Paulos is a young San Francisco artist in the PhD program in Electrical Engineering and Computer Science at the University of California, Berkeley known for telepresence works that rock the status quo. And with the revolving roster of artists at Survival Research Labs (they change their line-up more frequently than Menudo), Paulos has been known to make a guest appearance or two, satirizing intelligent weaponry in SRL's military theater of the absurd.

In "Dispersion," his piece at the OK Center, Paulos has devised a hybrid kiosk/vending machine whose sides are emblazoned with blown-up images of the anthrax and typhus virus. Imagine a bus shelter advertising the latest Kate Moss, "emaciation stinks" campaign, and you'll have an idea of the glossy microbe prints Paulos uses to get his message across. Call it "viral chic"-everyone else in Linz is.

Or call it "deep pharmacology"-the notion that by registering your fingerprint in a computer scanner on the frontal touch screen, a designer virus of mass destruction is just a five-minute quick-quiz away. In a brief questionnaire, Paulos asks us to enter such charming preferences as the degree of toxicity, the range of contagion, and the availability of an existing antidote, while horrific images of mutated babies, patients with collapsed jaws, and other abnormal phantasmagoria flash across the touch screens. It's the "Elephant Man" all over again, without the hushed lighting and the "I am not an animal…" melodramatics.

He also provides a Cliffs Notes capsule history of major viral outbreaks across the world with video clips of their devastating effects.

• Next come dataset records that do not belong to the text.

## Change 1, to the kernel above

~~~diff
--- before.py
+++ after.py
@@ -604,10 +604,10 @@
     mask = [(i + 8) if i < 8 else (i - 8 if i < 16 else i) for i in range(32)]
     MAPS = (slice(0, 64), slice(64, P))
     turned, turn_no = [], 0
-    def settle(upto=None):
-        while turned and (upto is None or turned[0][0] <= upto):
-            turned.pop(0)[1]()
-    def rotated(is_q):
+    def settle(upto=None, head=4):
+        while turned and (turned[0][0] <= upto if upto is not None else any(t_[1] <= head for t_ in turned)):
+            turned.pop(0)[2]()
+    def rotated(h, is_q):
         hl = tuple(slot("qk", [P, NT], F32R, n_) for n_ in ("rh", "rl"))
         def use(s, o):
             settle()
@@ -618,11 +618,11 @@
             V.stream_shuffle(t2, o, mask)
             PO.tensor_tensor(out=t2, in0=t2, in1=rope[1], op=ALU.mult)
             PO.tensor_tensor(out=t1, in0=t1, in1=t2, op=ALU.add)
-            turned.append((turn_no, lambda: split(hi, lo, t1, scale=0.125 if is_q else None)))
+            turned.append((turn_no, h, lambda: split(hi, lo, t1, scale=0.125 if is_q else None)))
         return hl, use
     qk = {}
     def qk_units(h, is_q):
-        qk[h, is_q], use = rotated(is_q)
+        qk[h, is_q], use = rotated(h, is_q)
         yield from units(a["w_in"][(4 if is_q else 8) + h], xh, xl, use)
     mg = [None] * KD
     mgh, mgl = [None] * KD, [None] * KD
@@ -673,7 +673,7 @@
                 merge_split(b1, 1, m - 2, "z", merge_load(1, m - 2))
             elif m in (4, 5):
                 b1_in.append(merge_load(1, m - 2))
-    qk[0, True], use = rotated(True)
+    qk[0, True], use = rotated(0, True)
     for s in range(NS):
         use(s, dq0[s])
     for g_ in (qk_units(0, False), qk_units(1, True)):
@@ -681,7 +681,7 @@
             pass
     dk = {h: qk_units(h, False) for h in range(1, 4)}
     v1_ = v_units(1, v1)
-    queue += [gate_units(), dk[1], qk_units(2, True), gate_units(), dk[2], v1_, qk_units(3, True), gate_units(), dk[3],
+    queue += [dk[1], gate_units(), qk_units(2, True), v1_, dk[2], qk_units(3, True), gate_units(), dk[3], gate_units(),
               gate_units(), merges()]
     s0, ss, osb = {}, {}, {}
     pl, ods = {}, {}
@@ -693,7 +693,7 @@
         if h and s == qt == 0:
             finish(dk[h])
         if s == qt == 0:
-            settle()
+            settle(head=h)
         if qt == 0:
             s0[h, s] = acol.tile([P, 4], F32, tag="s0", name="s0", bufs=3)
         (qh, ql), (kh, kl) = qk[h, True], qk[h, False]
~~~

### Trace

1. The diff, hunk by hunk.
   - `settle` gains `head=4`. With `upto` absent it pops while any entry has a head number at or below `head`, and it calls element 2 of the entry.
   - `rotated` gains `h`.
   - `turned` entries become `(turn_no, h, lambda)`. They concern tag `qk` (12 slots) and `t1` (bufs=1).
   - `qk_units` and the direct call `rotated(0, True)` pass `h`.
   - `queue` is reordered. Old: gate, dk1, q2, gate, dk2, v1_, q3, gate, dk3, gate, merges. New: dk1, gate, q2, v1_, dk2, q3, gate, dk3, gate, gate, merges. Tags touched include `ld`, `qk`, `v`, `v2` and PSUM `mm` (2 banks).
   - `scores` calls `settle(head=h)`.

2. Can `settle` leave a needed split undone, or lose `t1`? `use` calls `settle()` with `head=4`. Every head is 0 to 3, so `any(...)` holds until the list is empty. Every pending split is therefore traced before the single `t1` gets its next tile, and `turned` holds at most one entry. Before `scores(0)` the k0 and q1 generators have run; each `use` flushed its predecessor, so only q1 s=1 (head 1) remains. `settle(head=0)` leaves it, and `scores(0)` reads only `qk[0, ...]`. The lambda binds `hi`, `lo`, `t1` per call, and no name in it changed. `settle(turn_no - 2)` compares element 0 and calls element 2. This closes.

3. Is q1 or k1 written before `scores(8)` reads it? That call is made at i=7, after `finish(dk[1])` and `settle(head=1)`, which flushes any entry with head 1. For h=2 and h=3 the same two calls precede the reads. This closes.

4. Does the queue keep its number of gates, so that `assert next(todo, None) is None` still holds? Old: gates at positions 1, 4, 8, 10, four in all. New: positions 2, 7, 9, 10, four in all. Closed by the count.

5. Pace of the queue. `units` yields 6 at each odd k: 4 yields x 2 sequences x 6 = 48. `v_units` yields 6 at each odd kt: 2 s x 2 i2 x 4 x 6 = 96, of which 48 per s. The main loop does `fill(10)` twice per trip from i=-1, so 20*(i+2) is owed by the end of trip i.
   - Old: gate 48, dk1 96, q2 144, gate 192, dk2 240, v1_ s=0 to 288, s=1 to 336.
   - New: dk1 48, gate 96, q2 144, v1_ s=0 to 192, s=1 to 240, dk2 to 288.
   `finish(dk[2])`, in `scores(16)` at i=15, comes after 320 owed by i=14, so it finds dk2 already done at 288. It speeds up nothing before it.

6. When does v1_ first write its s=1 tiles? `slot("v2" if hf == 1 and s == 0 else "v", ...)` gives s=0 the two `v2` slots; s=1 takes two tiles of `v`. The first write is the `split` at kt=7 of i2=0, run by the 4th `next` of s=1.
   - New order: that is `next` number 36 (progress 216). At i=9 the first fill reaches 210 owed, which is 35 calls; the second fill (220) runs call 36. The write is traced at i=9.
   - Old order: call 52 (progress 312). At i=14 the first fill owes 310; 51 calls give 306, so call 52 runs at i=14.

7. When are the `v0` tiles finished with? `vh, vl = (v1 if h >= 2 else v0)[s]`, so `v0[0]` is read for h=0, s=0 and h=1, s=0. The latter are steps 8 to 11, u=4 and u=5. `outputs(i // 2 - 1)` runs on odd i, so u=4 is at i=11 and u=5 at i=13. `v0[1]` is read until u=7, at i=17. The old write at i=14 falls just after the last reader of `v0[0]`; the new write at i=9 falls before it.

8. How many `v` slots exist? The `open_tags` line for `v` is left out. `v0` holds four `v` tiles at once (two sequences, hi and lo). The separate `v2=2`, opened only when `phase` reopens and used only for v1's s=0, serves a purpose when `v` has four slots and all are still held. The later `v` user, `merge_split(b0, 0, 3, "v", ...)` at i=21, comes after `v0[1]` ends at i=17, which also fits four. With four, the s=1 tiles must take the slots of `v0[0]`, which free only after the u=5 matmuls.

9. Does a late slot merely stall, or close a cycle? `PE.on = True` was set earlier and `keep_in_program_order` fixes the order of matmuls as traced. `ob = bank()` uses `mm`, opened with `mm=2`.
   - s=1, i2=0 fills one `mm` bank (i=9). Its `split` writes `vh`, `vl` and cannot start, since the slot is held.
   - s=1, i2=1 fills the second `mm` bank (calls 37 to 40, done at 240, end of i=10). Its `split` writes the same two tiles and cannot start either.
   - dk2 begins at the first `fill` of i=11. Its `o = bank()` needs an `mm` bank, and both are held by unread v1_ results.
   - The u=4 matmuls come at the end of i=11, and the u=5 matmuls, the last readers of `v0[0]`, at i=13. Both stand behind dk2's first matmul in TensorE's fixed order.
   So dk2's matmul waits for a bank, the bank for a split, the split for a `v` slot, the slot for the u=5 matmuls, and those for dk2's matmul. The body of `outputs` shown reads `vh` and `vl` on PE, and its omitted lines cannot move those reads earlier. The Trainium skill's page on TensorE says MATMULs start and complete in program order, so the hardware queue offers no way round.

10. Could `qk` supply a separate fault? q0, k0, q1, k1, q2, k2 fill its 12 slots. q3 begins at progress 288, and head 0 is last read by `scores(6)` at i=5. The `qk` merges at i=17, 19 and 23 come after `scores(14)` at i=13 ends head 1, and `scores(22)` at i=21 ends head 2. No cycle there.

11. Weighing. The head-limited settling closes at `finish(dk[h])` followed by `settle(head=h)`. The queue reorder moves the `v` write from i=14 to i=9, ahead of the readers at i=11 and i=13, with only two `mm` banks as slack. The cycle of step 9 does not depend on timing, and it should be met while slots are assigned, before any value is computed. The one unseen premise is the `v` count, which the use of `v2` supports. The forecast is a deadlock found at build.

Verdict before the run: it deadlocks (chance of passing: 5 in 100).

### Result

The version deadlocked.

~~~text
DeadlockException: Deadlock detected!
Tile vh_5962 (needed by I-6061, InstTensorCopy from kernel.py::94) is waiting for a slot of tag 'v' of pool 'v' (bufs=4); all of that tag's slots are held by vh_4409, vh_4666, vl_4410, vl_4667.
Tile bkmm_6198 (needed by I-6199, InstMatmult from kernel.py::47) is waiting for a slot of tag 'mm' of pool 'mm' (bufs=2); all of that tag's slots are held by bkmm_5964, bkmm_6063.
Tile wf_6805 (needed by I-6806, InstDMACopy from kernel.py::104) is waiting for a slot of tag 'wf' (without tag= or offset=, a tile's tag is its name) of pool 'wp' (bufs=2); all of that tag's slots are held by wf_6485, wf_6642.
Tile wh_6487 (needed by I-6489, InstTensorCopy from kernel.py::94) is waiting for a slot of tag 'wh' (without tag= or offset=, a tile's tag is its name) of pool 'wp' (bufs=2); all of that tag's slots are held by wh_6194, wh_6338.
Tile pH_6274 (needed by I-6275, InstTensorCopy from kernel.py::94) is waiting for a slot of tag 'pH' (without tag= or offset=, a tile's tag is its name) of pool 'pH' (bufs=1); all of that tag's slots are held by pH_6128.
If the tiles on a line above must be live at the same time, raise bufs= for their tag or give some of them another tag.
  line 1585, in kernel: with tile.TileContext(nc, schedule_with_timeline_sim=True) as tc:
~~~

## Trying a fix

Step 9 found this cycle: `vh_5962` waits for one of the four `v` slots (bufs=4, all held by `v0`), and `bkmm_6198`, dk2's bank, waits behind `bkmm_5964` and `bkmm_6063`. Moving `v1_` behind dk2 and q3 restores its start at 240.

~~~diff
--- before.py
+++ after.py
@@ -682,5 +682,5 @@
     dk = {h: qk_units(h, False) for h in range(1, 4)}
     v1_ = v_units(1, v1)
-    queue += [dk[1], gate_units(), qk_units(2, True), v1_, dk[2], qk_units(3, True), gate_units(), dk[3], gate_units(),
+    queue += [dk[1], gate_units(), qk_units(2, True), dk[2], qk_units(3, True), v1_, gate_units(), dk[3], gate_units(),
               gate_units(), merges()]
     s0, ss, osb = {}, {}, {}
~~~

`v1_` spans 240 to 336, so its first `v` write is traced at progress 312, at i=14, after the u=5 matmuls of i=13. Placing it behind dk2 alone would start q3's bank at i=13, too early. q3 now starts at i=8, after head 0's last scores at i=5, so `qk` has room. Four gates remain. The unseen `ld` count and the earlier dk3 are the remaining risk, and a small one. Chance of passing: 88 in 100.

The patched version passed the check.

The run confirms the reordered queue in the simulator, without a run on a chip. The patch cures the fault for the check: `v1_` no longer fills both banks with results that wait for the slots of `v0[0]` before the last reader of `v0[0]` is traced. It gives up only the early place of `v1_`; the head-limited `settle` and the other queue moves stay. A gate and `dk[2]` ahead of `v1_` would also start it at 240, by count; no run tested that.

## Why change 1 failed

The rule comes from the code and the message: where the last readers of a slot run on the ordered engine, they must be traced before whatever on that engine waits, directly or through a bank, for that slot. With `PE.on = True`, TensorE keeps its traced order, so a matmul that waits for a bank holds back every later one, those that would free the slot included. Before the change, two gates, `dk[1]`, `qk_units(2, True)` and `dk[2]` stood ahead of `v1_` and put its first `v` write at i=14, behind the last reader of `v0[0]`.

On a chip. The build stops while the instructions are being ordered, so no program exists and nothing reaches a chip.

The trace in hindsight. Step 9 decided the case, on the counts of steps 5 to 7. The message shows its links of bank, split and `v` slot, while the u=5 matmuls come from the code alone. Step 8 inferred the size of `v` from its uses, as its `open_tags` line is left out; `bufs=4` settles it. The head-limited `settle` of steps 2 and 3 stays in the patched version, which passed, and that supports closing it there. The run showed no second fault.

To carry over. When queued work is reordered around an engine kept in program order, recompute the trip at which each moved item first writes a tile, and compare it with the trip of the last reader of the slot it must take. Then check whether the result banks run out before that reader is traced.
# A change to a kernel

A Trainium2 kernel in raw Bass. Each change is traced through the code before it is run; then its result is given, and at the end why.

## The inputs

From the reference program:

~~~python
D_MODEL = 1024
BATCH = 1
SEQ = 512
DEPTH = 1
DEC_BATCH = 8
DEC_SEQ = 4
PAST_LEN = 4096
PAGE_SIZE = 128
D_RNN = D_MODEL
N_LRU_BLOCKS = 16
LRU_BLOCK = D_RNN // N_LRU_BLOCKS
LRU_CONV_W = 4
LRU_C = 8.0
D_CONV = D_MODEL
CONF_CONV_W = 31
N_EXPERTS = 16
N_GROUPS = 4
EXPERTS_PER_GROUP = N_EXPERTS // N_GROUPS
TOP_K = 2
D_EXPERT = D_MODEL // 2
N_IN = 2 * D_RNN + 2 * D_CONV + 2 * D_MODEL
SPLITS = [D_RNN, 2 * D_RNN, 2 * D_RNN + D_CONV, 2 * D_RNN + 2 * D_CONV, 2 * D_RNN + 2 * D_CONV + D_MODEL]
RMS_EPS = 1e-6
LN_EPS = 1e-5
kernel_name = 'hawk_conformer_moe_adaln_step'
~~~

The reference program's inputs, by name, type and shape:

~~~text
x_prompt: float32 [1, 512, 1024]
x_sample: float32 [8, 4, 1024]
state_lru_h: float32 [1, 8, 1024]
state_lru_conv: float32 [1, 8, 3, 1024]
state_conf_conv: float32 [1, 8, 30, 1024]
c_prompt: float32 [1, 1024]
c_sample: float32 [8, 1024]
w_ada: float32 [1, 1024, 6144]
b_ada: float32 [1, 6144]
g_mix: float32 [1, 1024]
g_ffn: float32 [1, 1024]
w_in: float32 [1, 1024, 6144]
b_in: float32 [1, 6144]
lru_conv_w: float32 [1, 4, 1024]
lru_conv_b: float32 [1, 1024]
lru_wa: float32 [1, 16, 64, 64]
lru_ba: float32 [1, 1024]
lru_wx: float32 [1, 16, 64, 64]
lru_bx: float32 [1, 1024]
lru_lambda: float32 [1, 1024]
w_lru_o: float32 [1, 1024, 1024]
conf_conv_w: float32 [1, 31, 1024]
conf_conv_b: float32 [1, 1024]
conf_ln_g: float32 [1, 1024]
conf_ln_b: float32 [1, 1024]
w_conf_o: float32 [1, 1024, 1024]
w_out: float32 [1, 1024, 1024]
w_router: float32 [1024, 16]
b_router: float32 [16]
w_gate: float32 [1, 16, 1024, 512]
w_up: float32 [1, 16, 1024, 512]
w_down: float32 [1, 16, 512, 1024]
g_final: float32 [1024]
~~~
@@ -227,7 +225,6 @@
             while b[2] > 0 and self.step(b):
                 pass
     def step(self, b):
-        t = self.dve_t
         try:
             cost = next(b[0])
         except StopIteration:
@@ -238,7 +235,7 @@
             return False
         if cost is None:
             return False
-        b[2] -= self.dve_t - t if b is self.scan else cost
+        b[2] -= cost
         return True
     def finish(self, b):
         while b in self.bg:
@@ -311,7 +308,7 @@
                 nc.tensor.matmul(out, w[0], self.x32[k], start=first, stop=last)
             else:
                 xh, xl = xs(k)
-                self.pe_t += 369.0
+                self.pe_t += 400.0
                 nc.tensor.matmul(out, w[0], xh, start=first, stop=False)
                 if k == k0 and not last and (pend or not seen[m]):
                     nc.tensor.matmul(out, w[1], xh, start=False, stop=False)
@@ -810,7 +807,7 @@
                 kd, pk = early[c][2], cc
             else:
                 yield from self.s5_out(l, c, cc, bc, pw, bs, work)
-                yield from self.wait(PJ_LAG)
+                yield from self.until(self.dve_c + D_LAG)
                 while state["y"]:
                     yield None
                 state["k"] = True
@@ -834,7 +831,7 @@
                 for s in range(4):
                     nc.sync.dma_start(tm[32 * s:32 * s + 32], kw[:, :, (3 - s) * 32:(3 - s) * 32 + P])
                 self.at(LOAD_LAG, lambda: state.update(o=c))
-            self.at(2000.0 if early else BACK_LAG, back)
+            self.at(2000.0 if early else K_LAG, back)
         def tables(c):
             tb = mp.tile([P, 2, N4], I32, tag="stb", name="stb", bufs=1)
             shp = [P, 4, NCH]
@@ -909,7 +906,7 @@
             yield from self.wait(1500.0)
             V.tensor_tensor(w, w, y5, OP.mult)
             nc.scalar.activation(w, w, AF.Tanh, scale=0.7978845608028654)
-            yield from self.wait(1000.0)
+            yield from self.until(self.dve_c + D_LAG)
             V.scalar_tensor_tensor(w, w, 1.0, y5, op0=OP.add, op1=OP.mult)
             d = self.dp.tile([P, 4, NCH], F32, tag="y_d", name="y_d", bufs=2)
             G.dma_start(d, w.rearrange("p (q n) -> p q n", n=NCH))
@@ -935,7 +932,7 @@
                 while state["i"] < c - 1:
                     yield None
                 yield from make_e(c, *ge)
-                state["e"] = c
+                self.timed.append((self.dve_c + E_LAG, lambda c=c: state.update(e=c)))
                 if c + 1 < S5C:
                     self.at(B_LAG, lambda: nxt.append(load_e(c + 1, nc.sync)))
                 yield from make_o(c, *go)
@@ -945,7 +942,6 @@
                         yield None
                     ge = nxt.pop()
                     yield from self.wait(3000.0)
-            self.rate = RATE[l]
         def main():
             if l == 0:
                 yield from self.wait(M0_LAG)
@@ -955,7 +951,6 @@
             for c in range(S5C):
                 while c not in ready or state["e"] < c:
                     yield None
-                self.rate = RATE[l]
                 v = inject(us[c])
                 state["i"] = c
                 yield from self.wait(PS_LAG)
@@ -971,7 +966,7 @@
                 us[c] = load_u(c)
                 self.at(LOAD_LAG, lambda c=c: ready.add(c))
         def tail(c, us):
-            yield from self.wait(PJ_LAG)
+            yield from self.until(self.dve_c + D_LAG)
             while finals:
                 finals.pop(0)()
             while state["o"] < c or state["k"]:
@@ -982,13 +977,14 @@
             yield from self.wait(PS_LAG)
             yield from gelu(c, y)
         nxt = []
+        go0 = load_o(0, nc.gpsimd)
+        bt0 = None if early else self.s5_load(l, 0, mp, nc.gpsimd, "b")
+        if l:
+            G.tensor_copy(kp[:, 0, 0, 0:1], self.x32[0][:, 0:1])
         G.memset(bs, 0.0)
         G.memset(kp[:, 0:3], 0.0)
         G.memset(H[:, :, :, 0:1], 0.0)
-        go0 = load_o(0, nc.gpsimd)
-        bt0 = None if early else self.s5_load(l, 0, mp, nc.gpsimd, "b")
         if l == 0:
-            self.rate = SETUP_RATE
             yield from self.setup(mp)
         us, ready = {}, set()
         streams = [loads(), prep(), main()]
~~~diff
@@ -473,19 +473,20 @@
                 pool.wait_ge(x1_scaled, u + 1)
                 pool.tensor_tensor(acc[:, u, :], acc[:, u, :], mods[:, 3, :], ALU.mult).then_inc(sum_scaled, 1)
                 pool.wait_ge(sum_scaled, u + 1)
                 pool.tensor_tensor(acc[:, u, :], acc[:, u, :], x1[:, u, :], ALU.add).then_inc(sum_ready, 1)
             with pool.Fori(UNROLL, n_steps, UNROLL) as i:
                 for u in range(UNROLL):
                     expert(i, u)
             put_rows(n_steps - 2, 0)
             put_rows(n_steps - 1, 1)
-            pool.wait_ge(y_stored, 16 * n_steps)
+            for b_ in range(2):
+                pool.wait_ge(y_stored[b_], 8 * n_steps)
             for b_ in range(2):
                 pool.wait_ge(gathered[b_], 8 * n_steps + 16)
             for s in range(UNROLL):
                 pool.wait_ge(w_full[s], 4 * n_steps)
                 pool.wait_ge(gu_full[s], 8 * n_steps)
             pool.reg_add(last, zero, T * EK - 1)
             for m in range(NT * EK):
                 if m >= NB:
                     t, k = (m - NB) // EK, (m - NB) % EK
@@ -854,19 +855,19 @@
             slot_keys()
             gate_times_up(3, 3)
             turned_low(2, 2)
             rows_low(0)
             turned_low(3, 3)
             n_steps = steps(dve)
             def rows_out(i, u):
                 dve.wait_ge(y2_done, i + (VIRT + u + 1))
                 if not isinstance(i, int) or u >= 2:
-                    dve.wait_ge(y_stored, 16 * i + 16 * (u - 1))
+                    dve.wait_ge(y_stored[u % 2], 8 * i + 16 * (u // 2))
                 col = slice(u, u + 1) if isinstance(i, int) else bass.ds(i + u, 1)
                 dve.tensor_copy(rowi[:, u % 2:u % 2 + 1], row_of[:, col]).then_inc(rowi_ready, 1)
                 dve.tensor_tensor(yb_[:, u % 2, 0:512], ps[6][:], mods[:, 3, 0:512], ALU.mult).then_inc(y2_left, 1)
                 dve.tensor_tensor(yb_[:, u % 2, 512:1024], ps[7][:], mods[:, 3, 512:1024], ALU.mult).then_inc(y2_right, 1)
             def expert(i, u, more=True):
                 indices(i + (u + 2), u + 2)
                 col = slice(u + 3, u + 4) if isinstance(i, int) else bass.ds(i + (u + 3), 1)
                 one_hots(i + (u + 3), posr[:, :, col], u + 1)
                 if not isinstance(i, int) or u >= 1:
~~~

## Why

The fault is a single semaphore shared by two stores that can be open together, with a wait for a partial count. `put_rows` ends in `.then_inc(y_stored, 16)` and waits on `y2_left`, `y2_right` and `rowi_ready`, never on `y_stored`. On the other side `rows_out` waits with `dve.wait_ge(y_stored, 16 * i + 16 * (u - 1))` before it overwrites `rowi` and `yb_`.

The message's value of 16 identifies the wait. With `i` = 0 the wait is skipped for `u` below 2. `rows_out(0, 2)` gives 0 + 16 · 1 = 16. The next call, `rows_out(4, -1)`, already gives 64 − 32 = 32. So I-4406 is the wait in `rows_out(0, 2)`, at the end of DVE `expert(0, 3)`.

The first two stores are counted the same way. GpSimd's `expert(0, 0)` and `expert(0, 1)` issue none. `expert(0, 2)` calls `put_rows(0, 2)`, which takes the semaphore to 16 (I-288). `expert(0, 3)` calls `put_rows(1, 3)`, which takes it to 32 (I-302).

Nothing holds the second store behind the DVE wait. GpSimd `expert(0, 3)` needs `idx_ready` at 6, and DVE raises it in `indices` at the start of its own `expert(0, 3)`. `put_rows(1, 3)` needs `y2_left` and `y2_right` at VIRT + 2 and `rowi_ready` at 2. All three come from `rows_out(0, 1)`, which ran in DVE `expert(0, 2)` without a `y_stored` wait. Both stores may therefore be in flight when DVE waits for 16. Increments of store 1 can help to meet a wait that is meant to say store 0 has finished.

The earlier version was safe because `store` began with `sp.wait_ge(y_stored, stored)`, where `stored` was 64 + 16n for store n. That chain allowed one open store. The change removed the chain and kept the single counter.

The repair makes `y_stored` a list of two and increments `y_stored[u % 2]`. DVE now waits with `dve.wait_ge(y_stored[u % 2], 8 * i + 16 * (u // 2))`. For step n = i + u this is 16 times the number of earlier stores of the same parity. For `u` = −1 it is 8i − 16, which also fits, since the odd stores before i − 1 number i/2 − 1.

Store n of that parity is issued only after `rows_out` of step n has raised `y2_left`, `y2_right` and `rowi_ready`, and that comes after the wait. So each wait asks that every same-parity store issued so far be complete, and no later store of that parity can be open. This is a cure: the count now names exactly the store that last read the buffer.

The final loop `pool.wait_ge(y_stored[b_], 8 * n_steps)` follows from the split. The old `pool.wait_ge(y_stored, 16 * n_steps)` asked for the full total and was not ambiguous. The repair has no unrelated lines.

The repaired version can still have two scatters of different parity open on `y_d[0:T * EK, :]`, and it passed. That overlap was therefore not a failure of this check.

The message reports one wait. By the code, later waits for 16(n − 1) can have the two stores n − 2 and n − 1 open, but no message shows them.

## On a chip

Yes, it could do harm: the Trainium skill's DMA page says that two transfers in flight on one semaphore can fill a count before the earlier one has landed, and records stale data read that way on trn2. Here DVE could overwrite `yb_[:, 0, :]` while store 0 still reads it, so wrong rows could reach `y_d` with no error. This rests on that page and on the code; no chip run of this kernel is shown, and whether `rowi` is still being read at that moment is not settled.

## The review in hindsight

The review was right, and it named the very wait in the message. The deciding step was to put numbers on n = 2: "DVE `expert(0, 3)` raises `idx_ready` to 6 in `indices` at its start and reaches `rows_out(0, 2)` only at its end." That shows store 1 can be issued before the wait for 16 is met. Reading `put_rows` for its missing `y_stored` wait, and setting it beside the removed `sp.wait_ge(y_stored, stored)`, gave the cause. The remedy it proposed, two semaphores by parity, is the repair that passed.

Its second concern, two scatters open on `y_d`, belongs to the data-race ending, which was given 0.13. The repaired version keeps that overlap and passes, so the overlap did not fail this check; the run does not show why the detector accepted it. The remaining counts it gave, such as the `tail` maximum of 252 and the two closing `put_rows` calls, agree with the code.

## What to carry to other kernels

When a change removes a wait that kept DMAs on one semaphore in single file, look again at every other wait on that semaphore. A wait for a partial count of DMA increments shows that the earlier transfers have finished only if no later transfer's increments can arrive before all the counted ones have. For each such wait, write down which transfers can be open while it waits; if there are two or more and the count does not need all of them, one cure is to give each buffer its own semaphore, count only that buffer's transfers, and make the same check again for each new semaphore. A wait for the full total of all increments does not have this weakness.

By adopting the helpful, if innocuous, tone of the Discovery Channel, Paulos seems to be lampooning the pop hysteria over crossover commercial successes such as Richard Preston's "Hot Zone," as well as the rubber-necking fascination with everything from Eppstein-Barr to Chronic Fatigue syndrome, to the granddaddy of them all, HIV.

And just when you thought you were going home empty handed, a robotic arm samples from a smorgasbord of bubbling test tubes effervescing with multicolored spores, to mix and match the deadly microbe of your biologically determined dreams. Accessorizing has never been so easy. As you wait for your handy cocktail plague to drop like a Snickers bar into the lower receptacle you can begin to fantasize on who might be your potential first victim. And with the plethora of annoying sound art installations dotting the rest of the festival, (Radio B92.net, you know who you are), I've got a wide range of options.